Not all languages with closures work this way. In Objective-C blocks, the default is to capture locals by value, so this sort of error is less likely. In C++11 lambdas, you have to specify the capture type as well.
Capturing variables by value has both safety and performance benefits in a multithreaded world, and it's unfortunate that Go chose not to do that.
This really isn't a gotcha. This happens in every language with closures, except Java. People complain about Java's insistence on labeling every closed-over variable "final", but it sure does nip this problem in the bud.
I was curious if a simple fix for the bug would be wrapping a `defer` statement around the anonymous function. It seems only arguments are evaluated when defering, not blocks like I had assumed.
Yeah that kind of approach is typically how you resolve this issue, coffeescript even has a neat wrapper around (function([args...]) { ... })([args...]) of do (args...) -> ... to make this less painful.
Interesting how the go syntax makes it easy to explicitly pass in arguments. That is very nice.
I dislike the fact that the value in range over a slice is a copy, rather than an alias, to the slice value.
It seems to me to be strictly less useful than the alternative (aliasing).

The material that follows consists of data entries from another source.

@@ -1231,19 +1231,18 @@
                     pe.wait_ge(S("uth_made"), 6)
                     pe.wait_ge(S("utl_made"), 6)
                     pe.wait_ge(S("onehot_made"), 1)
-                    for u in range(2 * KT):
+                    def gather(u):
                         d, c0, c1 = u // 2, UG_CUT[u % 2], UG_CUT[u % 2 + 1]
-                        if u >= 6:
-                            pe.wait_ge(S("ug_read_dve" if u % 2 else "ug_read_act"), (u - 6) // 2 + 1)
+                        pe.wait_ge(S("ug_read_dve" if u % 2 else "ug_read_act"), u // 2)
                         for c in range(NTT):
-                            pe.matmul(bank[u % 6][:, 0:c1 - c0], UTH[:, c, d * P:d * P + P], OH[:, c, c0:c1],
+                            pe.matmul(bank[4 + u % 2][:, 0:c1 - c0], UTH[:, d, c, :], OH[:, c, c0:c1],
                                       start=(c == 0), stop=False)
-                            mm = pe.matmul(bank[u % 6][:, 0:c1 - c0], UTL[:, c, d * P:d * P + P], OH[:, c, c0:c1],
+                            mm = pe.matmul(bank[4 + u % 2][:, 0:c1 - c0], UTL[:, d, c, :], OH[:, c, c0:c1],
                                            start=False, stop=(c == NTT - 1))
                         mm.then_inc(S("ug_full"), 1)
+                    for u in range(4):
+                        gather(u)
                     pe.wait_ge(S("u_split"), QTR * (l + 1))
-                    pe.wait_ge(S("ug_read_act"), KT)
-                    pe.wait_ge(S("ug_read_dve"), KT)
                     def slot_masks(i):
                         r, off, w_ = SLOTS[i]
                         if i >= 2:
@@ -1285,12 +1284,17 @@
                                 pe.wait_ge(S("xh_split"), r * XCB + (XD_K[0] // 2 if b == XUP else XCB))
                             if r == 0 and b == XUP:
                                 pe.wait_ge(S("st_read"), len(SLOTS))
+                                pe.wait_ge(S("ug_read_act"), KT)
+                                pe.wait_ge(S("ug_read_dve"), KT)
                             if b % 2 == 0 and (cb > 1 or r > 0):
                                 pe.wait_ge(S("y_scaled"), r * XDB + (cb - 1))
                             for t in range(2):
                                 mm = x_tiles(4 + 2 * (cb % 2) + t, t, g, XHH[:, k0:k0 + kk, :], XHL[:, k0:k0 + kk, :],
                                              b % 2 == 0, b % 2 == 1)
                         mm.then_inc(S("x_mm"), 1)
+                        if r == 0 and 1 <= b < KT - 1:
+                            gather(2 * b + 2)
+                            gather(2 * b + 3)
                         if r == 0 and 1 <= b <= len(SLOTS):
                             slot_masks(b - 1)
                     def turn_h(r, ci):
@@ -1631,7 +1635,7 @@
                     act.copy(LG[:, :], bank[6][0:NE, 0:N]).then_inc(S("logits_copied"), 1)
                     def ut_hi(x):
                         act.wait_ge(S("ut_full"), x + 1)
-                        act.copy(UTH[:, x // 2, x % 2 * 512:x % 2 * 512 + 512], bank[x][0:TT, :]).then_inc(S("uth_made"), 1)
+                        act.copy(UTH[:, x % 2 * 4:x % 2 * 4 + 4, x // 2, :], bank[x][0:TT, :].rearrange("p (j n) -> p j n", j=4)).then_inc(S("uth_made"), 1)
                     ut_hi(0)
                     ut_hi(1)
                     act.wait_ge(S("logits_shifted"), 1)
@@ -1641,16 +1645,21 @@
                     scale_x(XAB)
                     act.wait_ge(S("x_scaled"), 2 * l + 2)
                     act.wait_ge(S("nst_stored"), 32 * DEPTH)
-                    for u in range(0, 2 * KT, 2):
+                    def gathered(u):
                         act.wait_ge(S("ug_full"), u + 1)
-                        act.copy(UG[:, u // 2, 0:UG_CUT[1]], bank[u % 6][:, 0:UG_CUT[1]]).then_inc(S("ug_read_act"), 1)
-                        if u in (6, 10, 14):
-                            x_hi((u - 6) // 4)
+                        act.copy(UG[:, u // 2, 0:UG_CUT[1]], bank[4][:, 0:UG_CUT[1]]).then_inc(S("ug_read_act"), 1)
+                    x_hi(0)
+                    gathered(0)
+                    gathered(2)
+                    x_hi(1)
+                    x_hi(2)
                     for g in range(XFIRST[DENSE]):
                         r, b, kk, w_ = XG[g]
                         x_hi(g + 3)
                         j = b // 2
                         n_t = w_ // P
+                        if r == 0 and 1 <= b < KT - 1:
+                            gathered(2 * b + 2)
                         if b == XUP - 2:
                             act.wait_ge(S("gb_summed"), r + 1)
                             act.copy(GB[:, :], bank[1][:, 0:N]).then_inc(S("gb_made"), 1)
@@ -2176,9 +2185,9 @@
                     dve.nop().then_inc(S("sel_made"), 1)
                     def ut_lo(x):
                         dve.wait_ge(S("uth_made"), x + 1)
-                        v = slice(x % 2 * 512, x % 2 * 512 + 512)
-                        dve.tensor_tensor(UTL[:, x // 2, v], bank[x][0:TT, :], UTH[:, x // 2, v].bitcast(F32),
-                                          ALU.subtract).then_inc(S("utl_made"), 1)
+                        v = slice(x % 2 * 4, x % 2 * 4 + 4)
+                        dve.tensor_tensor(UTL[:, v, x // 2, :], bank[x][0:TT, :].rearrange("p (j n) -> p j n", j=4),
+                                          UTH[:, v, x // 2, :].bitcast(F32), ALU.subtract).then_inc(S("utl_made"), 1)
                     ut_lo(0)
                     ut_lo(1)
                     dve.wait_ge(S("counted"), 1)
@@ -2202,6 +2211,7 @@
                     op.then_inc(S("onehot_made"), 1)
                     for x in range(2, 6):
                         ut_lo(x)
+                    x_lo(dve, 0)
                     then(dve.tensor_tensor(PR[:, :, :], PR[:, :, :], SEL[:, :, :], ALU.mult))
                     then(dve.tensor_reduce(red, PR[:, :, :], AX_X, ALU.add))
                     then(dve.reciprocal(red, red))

And I also don't really buy the argument that "it is a normal assignment and so has to copy", since:
i, v := range s
isn't a normal assignment. It has special rules to do with looping. Having the additional rule that v aliases to the entry seems to me to be a full win (too late to change now I guess).

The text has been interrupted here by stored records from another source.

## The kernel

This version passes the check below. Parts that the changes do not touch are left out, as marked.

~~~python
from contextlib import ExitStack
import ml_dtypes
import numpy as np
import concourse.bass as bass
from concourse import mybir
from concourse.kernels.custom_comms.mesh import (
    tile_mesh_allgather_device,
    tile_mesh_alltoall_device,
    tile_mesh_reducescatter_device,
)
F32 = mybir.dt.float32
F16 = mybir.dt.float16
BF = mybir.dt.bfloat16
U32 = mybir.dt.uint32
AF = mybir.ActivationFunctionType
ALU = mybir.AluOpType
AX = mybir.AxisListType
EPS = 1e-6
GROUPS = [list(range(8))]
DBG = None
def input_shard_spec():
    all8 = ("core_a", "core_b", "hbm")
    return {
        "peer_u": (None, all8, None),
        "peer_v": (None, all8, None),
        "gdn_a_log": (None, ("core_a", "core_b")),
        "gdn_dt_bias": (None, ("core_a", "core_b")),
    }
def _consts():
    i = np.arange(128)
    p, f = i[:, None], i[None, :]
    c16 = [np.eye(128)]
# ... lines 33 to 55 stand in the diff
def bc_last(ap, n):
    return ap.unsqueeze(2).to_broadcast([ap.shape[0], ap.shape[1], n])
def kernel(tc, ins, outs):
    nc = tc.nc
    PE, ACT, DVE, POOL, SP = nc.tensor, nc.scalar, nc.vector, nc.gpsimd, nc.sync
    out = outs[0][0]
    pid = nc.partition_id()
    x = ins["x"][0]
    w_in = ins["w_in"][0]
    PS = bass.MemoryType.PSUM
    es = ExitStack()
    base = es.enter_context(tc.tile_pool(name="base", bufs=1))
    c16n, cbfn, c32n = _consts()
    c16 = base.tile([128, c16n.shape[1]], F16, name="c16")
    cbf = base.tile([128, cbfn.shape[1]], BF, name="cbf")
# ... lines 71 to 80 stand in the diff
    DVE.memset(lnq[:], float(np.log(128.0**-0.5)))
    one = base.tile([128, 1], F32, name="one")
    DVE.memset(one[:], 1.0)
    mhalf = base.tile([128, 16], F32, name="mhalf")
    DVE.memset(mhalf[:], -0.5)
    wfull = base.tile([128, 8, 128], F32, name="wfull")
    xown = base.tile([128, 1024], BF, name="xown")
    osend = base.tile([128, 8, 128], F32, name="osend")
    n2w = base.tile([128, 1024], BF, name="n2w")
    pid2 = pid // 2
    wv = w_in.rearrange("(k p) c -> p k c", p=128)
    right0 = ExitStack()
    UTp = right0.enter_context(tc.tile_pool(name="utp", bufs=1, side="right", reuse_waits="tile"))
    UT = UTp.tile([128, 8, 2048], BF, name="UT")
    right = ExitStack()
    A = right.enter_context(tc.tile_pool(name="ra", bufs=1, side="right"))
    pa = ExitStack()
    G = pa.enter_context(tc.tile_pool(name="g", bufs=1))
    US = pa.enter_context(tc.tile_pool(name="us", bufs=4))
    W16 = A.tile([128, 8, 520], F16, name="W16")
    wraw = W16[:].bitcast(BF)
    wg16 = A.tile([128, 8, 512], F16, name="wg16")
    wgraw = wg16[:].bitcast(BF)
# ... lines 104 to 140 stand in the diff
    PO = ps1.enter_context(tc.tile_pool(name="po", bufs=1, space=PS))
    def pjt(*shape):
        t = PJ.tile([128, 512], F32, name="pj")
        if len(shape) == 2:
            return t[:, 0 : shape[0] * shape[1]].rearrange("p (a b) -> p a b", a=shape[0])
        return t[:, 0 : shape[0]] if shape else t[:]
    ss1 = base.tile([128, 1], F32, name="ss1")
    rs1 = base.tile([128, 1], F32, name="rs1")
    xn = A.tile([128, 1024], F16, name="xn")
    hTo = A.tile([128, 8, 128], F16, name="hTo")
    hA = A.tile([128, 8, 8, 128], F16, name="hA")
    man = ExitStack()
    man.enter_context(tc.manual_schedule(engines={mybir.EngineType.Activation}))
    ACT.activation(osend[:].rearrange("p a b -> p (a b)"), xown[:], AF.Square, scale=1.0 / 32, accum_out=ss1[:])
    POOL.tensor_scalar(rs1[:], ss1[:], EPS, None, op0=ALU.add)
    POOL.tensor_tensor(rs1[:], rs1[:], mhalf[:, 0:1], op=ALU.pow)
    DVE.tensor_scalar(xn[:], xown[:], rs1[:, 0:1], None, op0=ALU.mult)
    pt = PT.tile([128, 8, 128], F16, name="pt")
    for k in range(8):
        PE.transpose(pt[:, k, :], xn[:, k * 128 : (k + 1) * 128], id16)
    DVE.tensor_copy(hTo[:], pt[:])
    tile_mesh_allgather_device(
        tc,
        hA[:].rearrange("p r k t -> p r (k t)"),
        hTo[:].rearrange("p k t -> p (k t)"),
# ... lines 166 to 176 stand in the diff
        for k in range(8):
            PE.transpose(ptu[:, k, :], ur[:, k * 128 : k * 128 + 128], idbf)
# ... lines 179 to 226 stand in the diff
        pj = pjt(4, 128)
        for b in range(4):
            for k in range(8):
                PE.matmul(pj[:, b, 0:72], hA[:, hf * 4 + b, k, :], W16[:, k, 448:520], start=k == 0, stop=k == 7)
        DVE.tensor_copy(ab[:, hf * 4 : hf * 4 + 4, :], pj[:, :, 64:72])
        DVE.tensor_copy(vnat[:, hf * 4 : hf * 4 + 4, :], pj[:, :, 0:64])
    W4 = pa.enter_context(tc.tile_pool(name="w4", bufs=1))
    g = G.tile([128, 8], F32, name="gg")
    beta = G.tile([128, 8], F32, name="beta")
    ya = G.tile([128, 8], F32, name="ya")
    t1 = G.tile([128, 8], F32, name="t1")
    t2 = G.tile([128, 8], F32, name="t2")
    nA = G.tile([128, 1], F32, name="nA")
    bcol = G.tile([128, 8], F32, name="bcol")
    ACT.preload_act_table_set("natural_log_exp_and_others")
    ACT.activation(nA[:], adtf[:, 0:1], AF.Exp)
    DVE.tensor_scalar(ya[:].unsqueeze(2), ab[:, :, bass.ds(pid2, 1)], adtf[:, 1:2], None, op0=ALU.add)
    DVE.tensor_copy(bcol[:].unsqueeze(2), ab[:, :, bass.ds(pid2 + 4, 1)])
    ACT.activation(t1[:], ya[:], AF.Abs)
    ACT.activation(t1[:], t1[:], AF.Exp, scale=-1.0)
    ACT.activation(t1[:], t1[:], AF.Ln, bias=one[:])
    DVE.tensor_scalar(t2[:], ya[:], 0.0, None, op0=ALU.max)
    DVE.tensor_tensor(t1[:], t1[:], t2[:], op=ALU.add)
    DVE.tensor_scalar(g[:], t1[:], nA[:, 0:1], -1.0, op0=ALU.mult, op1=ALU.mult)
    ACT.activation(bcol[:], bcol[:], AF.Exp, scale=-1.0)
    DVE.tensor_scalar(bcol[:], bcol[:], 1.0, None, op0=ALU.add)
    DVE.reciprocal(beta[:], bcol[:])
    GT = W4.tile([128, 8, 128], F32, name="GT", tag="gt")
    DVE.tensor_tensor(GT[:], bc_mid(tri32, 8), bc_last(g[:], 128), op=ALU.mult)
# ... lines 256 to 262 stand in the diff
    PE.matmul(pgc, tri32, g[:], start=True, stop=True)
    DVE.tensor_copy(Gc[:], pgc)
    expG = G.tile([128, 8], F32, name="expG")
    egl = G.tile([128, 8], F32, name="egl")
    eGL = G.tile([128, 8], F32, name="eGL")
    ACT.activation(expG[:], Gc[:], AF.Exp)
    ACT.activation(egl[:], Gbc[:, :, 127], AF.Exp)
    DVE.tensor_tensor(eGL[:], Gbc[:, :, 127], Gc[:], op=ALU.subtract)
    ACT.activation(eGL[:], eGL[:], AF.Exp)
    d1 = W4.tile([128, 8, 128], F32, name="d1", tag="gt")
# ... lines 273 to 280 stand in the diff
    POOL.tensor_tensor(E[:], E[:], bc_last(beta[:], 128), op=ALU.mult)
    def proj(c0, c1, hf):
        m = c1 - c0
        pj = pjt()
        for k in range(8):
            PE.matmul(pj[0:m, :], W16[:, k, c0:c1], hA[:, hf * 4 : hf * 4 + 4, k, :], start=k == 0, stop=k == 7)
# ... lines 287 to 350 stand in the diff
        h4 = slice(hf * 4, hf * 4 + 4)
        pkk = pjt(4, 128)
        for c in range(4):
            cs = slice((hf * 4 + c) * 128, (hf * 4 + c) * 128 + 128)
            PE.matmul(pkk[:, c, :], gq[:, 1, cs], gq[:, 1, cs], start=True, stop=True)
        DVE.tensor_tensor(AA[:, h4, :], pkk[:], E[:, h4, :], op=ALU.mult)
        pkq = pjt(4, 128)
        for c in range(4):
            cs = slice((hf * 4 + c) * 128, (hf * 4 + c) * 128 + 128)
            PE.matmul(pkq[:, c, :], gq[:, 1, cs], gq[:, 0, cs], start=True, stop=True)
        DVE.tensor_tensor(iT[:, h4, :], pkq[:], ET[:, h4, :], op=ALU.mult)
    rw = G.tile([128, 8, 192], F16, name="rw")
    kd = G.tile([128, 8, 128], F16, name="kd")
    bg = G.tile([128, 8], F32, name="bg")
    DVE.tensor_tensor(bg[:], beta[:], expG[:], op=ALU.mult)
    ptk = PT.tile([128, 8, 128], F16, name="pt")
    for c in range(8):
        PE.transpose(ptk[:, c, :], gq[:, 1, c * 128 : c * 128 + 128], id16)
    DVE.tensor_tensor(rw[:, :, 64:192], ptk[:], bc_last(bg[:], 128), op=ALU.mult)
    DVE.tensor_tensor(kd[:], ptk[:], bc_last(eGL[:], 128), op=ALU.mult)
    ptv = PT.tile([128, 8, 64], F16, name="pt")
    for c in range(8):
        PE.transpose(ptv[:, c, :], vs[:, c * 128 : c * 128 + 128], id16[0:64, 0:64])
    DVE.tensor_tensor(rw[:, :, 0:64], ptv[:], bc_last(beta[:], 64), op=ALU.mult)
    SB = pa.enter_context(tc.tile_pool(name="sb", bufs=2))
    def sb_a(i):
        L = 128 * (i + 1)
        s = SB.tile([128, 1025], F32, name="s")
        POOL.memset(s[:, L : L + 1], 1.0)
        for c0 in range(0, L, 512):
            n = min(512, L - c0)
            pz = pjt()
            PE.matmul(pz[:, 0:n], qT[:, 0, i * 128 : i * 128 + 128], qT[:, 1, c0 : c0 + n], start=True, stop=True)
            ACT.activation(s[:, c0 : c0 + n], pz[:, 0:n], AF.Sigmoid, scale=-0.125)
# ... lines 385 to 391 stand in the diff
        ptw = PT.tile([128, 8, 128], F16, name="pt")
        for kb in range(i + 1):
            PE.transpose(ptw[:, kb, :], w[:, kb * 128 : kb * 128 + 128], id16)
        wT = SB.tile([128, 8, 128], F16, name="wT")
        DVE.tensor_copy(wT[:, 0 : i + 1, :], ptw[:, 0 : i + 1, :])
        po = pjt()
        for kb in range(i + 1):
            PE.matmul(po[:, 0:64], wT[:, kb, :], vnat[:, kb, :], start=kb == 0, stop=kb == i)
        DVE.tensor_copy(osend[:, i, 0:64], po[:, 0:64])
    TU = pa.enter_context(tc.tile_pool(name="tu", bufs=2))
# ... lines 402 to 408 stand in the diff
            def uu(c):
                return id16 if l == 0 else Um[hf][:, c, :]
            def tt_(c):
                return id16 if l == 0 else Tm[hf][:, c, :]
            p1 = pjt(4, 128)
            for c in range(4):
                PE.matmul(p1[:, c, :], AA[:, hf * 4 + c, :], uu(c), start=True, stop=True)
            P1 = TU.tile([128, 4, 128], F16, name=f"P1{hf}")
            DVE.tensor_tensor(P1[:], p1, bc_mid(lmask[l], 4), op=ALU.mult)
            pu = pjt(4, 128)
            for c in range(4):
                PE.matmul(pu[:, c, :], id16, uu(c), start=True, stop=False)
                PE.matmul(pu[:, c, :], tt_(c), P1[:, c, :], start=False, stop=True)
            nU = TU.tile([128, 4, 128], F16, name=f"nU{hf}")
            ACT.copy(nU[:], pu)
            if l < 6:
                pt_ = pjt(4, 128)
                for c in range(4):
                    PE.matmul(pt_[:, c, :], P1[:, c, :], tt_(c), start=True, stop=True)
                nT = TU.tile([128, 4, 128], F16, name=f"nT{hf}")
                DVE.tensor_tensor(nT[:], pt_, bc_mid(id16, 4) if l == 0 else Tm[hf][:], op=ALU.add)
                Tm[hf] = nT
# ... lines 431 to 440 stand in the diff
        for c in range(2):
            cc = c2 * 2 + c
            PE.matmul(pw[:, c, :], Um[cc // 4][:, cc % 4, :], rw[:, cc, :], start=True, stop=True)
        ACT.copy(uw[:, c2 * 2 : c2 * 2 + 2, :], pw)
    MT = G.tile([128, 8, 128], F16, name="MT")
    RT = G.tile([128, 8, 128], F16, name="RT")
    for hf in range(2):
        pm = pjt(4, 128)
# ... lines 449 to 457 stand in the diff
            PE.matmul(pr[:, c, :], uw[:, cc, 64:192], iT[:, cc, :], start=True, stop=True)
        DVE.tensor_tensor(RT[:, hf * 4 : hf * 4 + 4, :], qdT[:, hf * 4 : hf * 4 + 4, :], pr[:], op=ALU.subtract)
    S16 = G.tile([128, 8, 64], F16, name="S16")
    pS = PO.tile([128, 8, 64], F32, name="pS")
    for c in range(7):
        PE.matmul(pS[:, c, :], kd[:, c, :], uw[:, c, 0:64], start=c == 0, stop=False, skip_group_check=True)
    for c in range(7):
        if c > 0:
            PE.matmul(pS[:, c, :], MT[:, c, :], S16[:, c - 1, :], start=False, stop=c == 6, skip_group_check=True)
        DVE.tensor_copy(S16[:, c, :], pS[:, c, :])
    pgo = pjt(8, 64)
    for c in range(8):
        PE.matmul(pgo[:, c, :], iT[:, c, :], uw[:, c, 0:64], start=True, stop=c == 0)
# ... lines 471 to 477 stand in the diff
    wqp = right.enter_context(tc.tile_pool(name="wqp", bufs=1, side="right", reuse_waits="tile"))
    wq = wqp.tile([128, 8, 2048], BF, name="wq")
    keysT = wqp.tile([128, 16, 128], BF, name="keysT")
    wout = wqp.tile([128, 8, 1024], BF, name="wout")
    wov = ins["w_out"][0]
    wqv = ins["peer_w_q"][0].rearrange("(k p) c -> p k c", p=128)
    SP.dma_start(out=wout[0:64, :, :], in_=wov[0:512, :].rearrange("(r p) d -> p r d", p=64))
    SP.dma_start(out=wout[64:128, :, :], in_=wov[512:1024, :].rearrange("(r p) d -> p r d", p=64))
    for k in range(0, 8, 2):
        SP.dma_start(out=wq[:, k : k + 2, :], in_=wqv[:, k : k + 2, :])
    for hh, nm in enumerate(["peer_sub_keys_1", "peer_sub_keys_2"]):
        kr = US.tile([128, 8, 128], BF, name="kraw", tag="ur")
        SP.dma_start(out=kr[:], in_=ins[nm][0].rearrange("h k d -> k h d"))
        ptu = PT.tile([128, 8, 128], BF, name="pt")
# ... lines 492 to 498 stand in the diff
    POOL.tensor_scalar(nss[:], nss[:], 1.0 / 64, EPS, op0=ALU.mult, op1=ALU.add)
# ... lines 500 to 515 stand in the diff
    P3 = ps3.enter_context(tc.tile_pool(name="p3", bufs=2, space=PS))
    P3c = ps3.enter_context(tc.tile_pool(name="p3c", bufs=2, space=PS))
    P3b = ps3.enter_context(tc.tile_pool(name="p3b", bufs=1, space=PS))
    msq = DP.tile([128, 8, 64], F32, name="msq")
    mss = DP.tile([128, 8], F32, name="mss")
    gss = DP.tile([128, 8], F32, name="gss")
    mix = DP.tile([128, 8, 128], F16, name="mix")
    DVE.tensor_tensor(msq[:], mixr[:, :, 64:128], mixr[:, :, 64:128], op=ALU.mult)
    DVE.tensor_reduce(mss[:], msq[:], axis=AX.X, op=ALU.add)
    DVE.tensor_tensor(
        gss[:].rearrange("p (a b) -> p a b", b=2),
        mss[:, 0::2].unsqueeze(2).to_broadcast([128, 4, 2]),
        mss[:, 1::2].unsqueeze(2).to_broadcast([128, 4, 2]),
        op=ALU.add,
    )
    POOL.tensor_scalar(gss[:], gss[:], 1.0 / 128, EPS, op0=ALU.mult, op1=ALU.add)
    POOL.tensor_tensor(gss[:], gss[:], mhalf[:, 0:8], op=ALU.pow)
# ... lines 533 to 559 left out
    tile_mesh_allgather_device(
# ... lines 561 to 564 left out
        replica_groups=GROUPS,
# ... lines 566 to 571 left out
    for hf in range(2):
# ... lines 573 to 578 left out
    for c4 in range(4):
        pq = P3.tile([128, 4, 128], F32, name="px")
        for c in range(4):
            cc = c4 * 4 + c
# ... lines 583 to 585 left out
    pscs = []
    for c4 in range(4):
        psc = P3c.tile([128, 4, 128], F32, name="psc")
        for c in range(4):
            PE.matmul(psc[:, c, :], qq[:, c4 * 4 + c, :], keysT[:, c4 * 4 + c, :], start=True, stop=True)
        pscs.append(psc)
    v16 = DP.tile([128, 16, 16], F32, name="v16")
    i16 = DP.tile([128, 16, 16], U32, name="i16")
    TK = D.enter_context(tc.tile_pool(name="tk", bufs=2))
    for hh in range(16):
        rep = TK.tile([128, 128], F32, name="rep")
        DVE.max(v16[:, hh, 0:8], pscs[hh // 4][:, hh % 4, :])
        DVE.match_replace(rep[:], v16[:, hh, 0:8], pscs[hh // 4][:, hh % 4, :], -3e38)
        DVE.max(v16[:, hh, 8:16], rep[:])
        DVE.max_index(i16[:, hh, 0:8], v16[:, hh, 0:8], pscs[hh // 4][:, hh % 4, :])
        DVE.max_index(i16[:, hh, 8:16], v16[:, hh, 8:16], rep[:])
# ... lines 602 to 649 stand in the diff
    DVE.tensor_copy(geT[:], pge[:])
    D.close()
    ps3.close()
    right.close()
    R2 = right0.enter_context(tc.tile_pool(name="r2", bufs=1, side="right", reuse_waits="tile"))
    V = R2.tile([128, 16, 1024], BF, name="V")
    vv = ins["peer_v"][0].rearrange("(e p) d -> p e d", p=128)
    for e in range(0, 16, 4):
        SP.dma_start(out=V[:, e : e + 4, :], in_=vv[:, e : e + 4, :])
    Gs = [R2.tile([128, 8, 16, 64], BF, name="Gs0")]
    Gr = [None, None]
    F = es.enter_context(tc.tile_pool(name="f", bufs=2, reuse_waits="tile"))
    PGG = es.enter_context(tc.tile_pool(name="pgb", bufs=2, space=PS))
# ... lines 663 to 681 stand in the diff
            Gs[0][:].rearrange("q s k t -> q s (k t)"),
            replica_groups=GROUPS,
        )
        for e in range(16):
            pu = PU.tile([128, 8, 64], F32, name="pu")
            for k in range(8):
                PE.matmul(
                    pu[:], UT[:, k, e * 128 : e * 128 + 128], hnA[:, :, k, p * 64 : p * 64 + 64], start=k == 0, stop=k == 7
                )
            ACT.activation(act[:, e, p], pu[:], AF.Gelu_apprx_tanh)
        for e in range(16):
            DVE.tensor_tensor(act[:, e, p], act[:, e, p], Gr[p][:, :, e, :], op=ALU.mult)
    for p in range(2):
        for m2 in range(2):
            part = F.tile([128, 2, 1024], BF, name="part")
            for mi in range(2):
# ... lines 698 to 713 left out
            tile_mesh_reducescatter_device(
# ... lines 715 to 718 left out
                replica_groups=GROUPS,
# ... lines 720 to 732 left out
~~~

The reason it's right is that if it was done by aliasing, it would create a wierd trap variable, an invisible pointer dereference which would modify something else.
a := 1
b := []int{2,3,4}
for i, c := range b {
// lots more code
a = 5
c = 6
// now a is 5 and c is 6 as you'd expect
// but also by magic, b[i] is 6
}
// now by magic, b is {6,6,6}
This catches people out, and is something that some people on the Go team have expressed regret over - unfortunately it is too late to change due to backwards compatibility promises.
Though I like the copy behavior more than the reference one I wish there was an option to turn on aliasing. Kinda like in C++11's for(:) where you can get both - a copy or a reference.
Having strict control over reference/value semantics is a feature I don't want to miss in a systems language.
Yep, I suppose this would be the preferable way to deal with this whole situation, although it might confuse new Go programmers and it may produce nasty bugs which are rather hard to find (especially in a larger code base, obviously).
Does go have a generic iterator interface? When I looked through the docs range seemed the closest, but all the examples seemed tied to array or an array of the keys of a dictionary.
For example Python has a iterator protocol and language support, and Java has Iterator/Iterable with language support.
The first one is eight tokens, of which at least three are necessary: 100, for, and i; let's say four. The second one is 13 tokens. That means it has more than twice as much noise to distract you from the signal, and to get right when you write the code. As a result, variations like these require more attention to notice when you're reading the code:
for i = 0; i < 100; i++ { }
for i := 1; i < 100; i++ { }
for i := 0; j < 100; i++ { }
for i := 0; i <= 100; i++ { }
for i := 0; i++; i < 100 { }
The first has no counterpart in Python (where the 8-token version comes from) since Python always has that bug. The others are:
for i in range(1, 100):
i=0; while j < 100: i += 1; ...
for i in range(101):
raise TypeError
In short, every bit of extraneous information you put into your code distracts you from the relevant information, and that extraneous information is something else you can get wrong. Golang does a lot better at this than C does, but it could do better still.
In some cases, where Golang is noisier than Python or Ruby, it's because the extra redundancy is there to catch errors or encourage you to handle failures properly. This is not one of those cases.
Hopefully this brief guide will be of use to someone.